We showed that constitutively expressed EGFP can be used to observe
virulent bacteria in undisturbed plant leaves by wide-field and two-photon
fluorescence microscopy (TPM). TPM allows visualization of GFP reporter bacteria
in three dimensions. However, a depth limitation was found to be around 40 µm - 60
µm beneath the leaf epidermis. Leaf is an inherently thick specimen with uneven
surface. It is abounded of pigments that shield excitation light restricting light
penetration into limited depth. And vice versa, GFP fluorescence is reabsorbed on the
way back to the detector. Another complication is the auto-fluorescence background
or noise from the environment where reporter bacteria are to be analyzed. We showed
that green auto-fluorescence induced by blue light is very weak comparing to bright
reporter bacteria. However, specific green auto-fluorescence excited by blue light was
increased in leaves infected by avirulent pathogen. The auto-fluorescence signal was
distinguish from GFP fluorescence using micro-spectro-fluorometry.
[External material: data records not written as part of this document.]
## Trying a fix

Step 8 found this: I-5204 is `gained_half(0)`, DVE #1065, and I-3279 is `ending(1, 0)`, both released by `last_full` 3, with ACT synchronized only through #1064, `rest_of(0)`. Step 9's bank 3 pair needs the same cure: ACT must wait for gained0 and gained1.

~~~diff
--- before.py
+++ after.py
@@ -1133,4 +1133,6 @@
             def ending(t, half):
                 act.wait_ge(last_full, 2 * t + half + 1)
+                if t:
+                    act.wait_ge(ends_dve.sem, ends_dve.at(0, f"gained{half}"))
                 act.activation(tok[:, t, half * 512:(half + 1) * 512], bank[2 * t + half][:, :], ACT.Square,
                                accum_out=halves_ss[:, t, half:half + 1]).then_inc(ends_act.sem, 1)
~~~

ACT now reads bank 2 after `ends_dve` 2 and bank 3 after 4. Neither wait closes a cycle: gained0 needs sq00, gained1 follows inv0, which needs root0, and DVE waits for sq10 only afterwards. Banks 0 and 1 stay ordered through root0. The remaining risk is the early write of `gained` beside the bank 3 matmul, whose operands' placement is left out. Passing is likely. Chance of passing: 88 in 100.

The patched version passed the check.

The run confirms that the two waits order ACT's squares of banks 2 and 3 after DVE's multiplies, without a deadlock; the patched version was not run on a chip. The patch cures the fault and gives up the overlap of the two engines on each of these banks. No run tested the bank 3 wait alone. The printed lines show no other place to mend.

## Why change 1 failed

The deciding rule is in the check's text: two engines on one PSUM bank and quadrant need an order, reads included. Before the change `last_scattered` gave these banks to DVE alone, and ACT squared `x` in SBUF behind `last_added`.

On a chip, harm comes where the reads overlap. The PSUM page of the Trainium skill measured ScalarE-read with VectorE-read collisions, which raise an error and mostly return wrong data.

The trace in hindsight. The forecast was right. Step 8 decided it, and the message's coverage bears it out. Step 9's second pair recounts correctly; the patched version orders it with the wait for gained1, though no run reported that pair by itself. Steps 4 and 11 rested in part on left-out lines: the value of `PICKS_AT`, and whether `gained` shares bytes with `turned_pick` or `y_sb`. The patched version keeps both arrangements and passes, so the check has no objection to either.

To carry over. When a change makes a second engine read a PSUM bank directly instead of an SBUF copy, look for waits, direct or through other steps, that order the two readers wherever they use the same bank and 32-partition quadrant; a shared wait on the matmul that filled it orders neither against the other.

The pathogen was observed in susceptible and resistant plant environment in
different infection stages. The population of the avirulent pathogen decreases in the
resistant cultivar in contrast to virulent bacteria that multiplied to high population
density in susceptible cultivar. Therefore the use of GFP fluorescence can serve as a
real-time in situ reporter of population dynamics in planta that would obviate labor
intensive and time consuming traditional enumeration techniques.
82
3. Chlorophyll fluorescence imaging, a tool for early
pathogen detection
Sources:
Matous K., Benediktyova Z., Berger S., Roitsch T. and Nedbal L. (2006) Case study
of combinatorial imaging: What protocol and what chlorophyll fluorescence image to
use when visualizing infection of Arabidopsis thaliana by Pseudomonas syringae?
Photosynthesis Research 90: 243-253
Berger S., Benediktyova Z., Matous K., Bonfig K., Mueller M., Nedbal L. and
Roitsch T. (2007) Visualization of dynamics of plant-pathogen interaction by novel
combination of chlorophyll fluorescence imaging and statistical analysis: differential
effects of virulent and avirulent strains of P. syringae and oxylipins on A. thaliana.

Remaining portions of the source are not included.